• _Problem to solve_
When a line in the data below includes "axis", pick it out and copy it.
Input data Start Marker
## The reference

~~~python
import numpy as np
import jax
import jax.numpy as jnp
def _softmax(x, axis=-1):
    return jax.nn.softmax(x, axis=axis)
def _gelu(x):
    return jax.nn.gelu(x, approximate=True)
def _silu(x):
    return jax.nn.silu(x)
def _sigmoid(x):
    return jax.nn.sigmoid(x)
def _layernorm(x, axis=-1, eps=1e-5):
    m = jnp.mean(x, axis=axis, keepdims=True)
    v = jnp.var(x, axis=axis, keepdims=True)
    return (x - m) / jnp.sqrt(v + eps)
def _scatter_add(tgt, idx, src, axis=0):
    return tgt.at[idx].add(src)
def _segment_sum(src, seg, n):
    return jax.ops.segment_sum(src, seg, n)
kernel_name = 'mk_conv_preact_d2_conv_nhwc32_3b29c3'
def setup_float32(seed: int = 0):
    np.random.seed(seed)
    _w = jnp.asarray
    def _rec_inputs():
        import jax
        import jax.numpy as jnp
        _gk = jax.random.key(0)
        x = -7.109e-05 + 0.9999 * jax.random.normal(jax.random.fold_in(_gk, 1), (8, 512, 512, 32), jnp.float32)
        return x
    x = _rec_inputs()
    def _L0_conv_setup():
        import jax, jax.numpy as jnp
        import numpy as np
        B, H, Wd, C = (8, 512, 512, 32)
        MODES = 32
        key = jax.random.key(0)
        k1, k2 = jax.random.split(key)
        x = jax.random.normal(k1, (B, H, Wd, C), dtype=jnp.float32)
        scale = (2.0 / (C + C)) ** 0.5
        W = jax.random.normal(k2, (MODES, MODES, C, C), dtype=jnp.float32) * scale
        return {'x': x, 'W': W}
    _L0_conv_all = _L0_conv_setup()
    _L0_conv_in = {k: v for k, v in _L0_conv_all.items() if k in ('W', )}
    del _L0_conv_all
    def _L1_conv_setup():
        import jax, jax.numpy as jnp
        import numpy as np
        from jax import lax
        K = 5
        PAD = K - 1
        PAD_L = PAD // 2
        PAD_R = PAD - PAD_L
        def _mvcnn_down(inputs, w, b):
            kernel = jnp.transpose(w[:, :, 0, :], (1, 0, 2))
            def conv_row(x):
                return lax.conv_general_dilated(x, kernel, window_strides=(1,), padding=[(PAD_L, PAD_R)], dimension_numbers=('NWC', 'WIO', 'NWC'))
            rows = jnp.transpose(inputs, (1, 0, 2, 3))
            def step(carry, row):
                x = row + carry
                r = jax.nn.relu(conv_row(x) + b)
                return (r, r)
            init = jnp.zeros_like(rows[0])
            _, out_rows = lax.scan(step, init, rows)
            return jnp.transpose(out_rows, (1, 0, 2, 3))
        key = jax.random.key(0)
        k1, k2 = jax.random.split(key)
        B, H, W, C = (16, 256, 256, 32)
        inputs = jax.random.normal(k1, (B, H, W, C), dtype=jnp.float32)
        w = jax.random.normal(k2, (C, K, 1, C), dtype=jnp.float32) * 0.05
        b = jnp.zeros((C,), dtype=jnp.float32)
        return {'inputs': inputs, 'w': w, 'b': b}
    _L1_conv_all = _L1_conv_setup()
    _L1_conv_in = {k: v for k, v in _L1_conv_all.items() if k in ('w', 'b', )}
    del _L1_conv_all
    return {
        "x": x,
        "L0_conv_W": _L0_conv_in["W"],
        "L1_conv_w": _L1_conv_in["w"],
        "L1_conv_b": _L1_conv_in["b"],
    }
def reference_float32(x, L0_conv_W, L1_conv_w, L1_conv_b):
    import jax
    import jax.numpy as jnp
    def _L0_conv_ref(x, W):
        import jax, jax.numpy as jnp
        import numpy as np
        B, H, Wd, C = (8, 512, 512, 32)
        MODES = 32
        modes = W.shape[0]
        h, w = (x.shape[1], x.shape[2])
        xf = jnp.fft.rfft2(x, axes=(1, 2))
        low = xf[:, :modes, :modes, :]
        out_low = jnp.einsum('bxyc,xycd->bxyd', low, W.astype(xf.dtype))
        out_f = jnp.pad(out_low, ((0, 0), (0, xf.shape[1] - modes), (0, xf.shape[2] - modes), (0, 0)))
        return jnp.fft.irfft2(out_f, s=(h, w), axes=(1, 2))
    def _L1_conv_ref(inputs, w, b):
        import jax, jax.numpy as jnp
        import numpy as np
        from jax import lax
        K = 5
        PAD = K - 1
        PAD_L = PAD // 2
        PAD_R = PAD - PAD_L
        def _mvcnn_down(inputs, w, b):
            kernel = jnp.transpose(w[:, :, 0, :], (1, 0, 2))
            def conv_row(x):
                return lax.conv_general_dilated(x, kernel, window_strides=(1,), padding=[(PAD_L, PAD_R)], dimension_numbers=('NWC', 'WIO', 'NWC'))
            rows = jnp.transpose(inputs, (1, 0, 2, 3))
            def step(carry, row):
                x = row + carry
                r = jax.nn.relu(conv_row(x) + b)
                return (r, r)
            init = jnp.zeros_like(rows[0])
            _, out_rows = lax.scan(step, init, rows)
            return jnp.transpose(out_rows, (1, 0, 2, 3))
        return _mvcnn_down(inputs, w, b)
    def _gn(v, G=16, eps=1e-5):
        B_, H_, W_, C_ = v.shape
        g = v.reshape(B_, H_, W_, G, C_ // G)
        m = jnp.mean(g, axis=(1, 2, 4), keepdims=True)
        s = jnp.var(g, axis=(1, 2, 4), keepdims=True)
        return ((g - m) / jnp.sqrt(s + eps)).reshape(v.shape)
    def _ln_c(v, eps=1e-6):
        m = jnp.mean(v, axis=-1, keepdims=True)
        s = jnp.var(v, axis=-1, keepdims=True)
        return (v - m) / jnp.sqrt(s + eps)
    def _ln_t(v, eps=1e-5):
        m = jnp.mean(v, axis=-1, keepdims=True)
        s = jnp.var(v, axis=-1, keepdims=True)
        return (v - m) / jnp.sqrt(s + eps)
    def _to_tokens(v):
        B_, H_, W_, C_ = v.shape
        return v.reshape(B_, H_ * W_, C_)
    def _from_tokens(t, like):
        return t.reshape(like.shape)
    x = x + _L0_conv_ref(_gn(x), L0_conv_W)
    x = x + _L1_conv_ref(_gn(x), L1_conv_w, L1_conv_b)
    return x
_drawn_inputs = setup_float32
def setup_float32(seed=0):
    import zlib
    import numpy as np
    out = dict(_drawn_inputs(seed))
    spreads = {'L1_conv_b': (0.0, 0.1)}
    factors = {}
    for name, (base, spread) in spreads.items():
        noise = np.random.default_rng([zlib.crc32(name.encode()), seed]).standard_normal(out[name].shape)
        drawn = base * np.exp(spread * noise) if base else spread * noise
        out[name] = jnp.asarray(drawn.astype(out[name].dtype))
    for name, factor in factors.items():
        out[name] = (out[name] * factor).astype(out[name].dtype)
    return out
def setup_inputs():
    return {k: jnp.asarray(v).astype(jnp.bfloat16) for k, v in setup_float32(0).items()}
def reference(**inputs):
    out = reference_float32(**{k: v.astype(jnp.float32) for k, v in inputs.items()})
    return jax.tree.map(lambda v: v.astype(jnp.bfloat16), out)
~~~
Input data End Marker
• _Written answer_
def _softmax(x, axis=-1):
    return jax.nn.softmax(x, axis=axis)
def _layernorm(x, axis=-1, eps=1e-5):
    m = jnp.mean(x, axis=axis, keepdims=True)
    v = jnp.var(x, axis=axis, keepdims=True)
def _scatter_add(tgt, idx, src, axis=0):
        m = jnp.mean(g, axis=(1, 2, 4), keepdims=True)
        s = jnp.var(g, axis=(1, 2, 4), keepdims=True)
        m = jnp.mean(v, axis=-1, keepdims=True)
        s = jnp.var(v, axis=-1, keepdims=True)
        m = jnp.mean(v, axis=-1, keepdims=True)
        s = jnp.var(v, axis=-1, keepdims=True)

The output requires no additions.